One of the basic models is collect data over a period of time and then look for patterns, make associations and draw conclusions. A microbit doesn't really have a means to store data over an arbitrary length of time, let alone process it in any meaningful way. For that you need a "proper" computer. So how do you get machine-readable data off a microbit?

The first way is to write the data down a serial link over a USB connection to a PC. Then since that requires a terminal program to "catch" the serial data, the terminal program has to write it to a file. Then what if you want to use multiple microbits? That means multiple USB connections, wires etc., multiple terminal program instances and so on. Of course, you could write a Python program to do all that...

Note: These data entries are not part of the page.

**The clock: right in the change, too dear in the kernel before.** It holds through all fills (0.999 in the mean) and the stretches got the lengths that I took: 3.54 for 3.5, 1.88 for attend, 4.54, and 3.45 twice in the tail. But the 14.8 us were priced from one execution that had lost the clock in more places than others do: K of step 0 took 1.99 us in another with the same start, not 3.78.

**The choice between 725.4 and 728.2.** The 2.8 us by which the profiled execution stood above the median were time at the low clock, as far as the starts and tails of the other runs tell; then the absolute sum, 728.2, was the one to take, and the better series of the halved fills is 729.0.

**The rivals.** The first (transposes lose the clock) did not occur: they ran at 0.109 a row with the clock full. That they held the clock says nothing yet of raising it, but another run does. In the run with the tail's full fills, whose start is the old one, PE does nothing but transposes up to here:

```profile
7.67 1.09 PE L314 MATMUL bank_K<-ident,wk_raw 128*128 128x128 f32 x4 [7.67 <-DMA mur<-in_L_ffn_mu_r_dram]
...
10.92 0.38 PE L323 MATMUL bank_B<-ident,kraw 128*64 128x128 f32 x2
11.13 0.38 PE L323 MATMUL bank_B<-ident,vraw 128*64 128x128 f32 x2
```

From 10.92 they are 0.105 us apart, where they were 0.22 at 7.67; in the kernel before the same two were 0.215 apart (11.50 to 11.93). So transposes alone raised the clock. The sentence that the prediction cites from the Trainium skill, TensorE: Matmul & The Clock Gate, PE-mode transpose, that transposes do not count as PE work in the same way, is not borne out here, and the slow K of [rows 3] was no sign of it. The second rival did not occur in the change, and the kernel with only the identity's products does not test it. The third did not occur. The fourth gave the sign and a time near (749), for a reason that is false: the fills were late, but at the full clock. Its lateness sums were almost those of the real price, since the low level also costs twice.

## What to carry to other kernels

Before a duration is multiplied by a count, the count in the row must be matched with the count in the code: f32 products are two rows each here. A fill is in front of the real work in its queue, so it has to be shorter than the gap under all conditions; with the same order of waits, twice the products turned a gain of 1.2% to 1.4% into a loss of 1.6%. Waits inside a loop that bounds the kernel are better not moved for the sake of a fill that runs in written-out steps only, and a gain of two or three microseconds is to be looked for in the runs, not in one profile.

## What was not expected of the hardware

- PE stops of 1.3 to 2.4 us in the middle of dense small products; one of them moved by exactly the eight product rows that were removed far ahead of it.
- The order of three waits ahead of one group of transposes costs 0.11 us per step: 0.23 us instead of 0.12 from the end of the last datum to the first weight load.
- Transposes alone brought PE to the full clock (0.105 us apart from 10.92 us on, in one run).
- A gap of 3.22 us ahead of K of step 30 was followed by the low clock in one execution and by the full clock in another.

It seemed more interesting to use Bluetooth if possible. No wires!! So I've been investigating python-bluezero, which provides a handy Python interface to the Linux BlueZ Bluetooth software. It also includes a microbit interface, which is extremely handy. In fact, the software includes 3 different levels of interaction with BlueZ, all based on the Linux d-Bus IPC mechanism, requiring greater or lesser (in my case!) knowledge of the underlying mechanism. 

Well, dear reader, it works. Certainly the simple, polling-style interfaces seem to work just fine. You can scan the microbit for temperature, button state, LED state etc., and also set LED state and send max. 20 character text strings to display. Pretty handy! I've got it working with a single microbit, and will have a go at interfacing to 2+ microbits simultaneously. Python allows for multiple instances of the Microbit class, so I can presumably handle each one separately in a single Python process. That would allow for, for example, differential temperature measurements across a room, or inside/outside, taken simultaneously. Nice.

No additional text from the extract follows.